Sedangkan menurut Ambarwati (2006) beberapa hal yang perlu diperhatikan Ibu untuk mengatasi sibling rivalry, sehingga anak dapat bergaul dengan baik, antara lain:
- Tidak membandingkan antara anak satu sama lain.
- Membiarkan anak menjadi diri pribadi mereka sendiri.
- Menyukai bakat dan keberhasilan anak-anak Anda.
- Membuat anak-anak mampu bekerja sama daripada bersaing antara satu sama lain.
- Memberikan perhatian setiap waktu atau pola lain ketika konflik biasa terjadi.
- Mengajarkan anak-anak Anda cara-cara positif untuk mendapatkan perhatian dari satu sama lain.
- Bersikap adil sangat penting, tetapi disesuaikan dengan kebutuhan anak. Sehingga adil bagi anak satu dengan yang lain berbeda.
- Merencanakan kegiatan keluarga yang menyenangkan bagi semua orang.
- Meyakinkan setiap anak mendapatkan waktu yang cukup dan kebebasan mereka sendiri.
- Ibu tidak perlu langsung campur tangan kecuali saat tanda-tanda akan kekerasan fisik.
- Ibu harus dapat berperan memberikan otoritas kepada anak-anak, bukan untuk anak-anak.
- Ibu dalam memisahkan anak-anak dari konflik tidak menyalahkan satu sama lain.
- Jangan memberi tuduhan tertentu tentang negatifnya sifat anak.
- Kesabaran dan keuletan serta contoh-contoh yang baik dari perilaku Ibu sehari-hari adalah cara pendidikan anak-anak untuk menghindari sibling rivalry yang paling bagus.
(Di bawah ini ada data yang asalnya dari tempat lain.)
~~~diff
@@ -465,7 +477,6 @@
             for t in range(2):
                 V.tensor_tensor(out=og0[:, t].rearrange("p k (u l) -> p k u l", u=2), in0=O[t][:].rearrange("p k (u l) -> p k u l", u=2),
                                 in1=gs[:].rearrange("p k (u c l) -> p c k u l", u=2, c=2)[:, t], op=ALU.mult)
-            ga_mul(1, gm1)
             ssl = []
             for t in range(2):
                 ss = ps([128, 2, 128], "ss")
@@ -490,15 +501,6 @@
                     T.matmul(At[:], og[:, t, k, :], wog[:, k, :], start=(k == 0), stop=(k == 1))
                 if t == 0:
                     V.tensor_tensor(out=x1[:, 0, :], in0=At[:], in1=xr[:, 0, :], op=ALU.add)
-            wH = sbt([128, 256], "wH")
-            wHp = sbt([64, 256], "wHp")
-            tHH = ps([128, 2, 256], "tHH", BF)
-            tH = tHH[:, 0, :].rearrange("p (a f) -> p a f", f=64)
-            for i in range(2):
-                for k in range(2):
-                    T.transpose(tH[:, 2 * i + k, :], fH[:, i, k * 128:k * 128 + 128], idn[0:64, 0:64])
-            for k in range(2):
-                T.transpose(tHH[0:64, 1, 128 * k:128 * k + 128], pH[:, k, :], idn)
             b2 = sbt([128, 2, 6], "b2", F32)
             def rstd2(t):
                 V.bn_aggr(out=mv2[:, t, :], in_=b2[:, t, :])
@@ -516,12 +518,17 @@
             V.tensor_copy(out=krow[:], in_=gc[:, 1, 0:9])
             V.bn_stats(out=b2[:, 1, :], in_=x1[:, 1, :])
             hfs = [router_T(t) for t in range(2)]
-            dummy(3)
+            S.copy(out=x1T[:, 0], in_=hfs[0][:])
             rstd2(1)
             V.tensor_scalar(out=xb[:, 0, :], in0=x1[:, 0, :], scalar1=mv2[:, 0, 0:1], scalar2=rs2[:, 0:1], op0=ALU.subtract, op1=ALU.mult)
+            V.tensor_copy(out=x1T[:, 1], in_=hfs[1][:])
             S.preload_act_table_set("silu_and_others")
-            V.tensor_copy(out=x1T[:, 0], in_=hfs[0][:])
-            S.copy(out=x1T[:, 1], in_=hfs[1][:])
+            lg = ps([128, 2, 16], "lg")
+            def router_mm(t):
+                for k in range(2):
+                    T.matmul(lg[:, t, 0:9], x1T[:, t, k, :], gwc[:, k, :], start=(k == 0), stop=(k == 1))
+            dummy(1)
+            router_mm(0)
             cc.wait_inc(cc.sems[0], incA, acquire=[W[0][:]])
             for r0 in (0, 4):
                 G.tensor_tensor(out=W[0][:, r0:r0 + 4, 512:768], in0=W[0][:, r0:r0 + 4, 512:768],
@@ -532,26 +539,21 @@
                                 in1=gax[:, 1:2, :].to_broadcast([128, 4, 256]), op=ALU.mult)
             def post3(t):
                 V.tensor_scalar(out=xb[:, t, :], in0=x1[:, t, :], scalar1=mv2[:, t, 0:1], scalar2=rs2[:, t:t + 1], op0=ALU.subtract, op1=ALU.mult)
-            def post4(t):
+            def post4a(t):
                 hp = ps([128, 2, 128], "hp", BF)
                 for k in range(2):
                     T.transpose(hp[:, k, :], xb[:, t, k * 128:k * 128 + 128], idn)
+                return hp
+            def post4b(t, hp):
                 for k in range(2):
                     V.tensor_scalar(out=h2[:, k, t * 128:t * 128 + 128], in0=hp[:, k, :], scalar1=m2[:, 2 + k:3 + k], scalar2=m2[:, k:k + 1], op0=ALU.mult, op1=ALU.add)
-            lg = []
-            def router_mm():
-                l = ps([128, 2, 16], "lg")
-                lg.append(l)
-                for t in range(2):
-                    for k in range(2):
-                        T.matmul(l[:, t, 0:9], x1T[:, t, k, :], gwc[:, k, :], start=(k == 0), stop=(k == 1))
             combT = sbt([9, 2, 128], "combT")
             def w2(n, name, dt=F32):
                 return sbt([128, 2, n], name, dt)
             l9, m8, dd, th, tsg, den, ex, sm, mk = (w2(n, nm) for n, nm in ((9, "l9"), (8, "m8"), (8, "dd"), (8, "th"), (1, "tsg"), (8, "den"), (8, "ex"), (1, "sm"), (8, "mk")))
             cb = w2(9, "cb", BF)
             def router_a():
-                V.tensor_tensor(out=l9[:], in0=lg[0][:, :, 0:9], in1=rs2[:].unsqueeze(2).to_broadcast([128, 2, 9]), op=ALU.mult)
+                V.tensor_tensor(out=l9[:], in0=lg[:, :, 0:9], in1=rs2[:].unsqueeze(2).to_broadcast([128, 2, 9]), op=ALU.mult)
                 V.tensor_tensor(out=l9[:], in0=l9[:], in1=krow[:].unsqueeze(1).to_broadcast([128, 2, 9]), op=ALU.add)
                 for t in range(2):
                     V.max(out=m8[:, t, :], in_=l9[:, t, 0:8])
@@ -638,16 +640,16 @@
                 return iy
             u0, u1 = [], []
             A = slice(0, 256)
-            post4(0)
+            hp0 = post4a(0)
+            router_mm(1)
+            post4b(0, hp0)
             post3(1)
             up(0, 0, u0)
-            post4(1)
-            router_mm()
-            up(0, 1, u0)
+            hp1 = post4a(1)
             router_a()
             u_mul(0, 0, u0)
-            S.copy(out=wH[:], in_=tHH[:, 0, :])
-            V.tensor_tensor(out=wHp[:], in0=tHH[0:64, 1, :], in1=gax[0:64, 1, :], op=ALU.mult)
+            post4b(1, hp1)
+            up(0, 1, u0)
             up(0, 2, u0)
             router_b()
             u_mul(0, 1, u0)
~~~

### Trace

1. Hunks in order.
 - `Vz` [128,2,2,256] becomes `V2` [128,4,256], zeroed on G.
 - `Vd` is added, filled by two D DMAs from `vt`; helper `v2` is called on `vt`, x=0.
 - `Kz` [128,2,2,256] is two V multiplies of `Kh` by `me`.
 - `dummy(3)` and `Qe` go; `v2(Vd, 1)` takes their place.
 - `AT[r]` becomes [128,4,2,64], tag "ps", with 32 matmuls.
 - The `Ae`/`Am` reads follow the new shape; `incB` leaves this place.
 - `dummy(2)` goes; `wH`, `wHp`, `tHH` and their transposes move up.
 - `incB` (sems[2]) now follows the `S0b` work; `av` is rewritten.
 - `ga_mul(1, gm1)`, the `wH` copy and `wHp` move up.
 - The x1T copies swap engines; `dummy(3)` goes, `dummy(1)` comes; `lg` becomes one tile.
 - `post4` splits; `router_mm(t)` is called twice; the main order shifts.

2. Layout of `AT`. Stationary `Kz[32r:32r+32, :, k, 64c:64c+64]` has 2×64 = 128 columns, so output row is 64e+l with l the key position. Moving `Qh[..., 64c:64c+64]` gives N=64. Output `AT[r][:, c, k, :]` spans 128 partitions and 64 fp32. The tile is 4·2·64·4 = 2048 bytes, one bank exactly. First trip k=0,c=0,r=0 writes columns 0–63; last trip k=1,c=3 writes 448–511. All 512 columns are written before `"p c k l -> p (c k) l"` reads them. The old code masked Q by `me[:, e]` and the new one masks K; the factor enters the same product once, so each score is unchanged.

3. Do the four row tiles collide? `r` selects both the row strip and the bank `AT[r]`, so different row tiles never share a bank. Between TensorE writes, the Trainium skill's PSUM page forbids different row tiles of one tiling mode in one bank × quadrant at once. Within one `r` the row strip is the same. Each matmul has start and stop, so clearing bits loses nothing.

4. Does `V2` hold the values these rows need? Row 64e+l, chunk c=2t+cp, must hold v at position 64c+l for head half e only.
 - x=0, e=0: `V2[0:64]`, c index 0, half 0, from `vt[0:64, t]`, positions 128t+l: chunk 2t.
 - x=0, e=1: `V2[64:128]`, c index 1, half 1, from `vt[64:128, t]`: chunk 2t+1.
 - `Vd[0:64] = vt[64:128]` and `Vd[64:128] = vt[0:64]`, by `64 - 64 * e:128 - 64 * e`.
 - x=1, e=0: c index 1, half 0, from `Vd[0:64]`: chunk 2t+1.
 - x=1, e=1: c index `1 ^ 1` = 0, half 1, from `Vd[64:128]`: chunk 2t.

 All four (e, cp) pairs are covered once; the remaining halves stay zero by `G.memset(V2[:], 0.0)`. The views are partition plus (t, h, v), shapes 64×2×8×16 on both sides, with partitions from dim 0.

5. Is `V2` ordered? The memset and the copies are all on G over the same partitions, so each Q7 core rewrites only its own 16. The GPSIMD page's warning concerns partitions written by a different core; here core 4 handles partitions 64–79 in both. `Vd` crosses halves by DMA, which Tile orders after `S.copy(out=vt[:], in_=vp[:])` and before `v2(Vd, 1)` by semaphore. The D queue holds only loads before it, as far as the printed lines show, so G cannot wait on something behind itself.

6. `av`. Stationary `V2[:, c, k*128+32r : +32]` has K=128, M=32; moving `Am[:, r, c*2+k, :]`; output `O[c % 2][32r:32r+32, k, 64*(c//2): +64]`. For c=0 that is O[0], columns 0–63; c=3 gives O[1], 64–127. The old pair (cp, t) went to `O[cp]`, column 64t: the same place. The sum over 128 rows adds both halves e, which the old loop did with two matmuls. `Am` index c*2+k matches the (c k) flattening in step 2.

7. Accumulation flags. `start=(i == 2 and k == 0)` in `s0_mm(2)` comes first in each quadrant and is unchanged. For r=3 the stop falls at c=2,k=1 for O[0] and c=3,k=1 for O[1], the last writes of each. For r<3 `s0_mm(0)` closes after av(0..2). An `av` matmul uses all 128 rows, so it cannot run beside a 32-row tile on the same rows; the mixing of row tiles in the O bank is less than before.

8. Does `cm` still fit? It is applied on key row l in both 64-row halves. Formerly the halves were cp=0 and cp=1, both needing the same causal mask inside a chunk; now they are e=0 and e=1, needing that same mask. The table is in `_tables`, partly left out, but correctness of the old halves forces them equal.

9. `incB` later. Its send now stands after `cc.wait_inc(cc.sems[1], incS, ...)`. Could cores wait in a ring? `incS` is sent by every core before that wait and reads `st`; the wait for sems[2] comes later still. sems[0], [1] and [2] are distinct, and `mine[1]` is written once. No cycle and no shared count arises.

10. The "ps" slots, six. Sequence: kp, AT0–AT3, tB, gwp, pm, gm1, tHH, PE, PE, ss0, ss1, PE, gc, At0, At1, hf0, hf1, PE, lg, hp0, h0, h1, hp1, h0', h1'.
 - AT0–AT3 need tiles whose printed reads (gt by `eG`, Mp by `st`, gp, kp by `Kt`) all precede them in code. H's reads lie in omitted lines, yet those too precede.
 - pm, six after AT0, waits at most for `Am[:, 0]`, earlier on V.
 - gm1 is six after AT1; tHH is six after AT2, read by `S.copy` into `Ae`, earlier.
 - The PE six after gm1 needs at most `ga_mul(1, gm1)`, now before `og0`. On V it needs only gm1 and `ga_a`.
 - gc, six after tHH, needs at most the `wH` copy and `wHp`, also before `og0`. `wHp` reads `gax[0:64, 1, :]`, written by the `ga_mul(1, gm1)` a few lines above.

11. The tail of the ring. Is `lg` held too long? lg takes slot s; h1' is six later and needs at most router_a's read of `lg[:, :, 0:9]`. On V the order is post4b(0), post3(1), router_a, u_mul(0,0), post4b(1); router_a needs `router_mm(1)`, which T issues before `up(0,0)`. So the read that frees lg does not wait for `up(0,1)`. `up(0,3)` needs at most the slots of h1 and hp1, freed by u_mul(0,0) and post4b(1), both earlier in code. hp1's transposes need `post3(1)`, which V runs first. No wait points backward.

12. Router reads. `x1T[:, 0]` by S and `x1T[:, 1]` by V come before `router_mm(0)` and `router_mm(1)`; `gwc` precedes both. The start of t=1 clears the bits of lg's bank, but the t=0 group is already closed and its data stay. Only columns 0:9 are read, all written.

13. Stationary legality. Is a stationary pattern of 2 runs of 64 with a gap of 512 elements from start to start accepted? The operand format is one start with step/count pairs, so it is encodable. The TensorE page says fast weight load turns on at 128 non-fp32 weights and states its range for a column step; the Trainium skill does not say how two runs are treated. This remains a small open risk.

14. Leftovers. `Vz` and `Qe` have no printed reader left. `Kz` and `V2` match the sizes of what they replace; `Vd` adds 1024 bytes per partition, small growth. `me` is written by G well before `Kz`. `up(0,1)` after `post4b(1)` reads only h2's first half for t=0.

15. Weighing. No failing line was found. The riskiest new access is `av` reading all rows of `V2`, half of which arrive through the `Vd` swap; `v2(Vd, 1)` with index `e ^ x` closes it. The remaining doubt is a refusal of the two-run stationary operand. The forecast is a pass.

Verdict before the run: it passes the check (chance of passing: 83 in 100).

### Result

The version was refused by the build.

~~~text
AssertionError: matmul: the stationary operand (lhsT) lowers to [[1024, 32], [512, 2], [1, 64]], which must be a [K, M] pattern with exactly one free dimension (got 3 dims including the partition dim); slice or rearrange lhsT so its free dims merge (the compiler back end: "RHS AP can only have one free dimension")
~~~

Menurut Puspitasari (2005), ada beberapa hal yang dapat dilakukan untuk mengurangi frekuensi maupun intensitas sibling rivalry yaitu dengan :
- Libatkan anak dalam mempersiapkan kelahiran adik.
- Beri anak perhatian dan cinta yang khusus.
- Jangan membanding-bandingkan anak.
- Jangan menjadikan anak sebagai pengasuh adiknya.
- Buatlah pembagian tugas rumah masing-masing anak.
- Kembangkan dan ajarkan anak bersikap empati dan memperhatikan saudaranya yang lain.
Menurut Rosita (2004), cara Ibu tergantung pada setting pemicu, misalnya persaingan dalam hal mainan yaitu dengan cara mainannya bergantian atau diambil sehingga tidak ada yang dapat, dalam hal makanan dengan cara dibagi dua, dalam hal perhatian dan membeli sesuatu harus sama, prestasi sekolah, dan perlombaan dengan cara memberi pengertian dan membagi hadiah dengan saudara kembarnya.
- Persiapan sibling
Menurut Puspitasari (2005) Kehadiran anggota keluarga baru (bayi) dalam keluarga dapat menimbulkan situasi krisis terutama pada saudara-saudaranya, sehingga perlu dipersiapkan
- Enam bulan sebelum bayi tiba, melibatkan balita dalam kelompok bermain. Berbagi dan bekerjasama adalah pelajaran yang paling baik diajarkan bersama teman sebaya.
- Menunjukan afeksi kepada anak –anak lain.Biarkan anak mengamati Ibu berinteraksi dengan anak-anak kecil lain.Beberapa anak tidak peduli ketika ibunya menggendong atau mencium anak lain. Beberapa anak akan ragu tidak pernah terpikir olehnya ibunya bisa tertarik pada anak lain.
- Kenalkan anak dengan para bayi. Membacakan buku tentang bayi ; menunjukan gambar-gambar bayi di majalah, juga fotonya sendiri ketika dia masih bayi.yang paling baik adalah mengajaknya melihat bayi yang sesungguhnya dan berbicara tentangnya.
- Peka terhadap sudut pandang anak.Meskipun anak belum sepenuhnya mengerti apa yang sedang terjadi tingkat intelektual, saya berani menyakinkan bahwa anak anda tahu sedang terjadi perubahan .
- Menggunakan akal sehat dan percaya naluri.
Menurut Suherni (2007) pada tahapan perkembangan, batita (bawah tiga tahun) ini adalah usia 1-2 tahun. Cara beradaptasi pada tahap perkembangan ini antara lain:
Merubah pola tidur bersama dengan anak-anak pada beberapa minggu sebelum kelahiran. Mempersiapkan keluarga dan kawan-kawan anak batitanya dengan menanyakan perasaannya terhadap kehadiran anggota baru. Mengajarkan pada Ibu untuk menerima perasaan yang ditunjukkan oleh anaknya.
Respon para remaja juga bergantung kepada tingkat perkembangan mereka. Ada remaja yang merasa senang dengan kehadiran angggota baru, tetapi ada juga yang larut dalam perkembangan mereka sendiri. Adaptasi yang ditunjukkan para remaja yang menghadapi kehadiran anggota baru dalam keluarganya, misalnya:
Berkurangnya ikatan kepada Ibu. Remaja menghadapi perkembangan seks mereka sendiri. Ketidakpedulian terhadap kehamilan kecuali bila mengganggu kegiatan mereka sendiri. Keterlibatan dan ingin membantu dengan persiapan untuk bayi.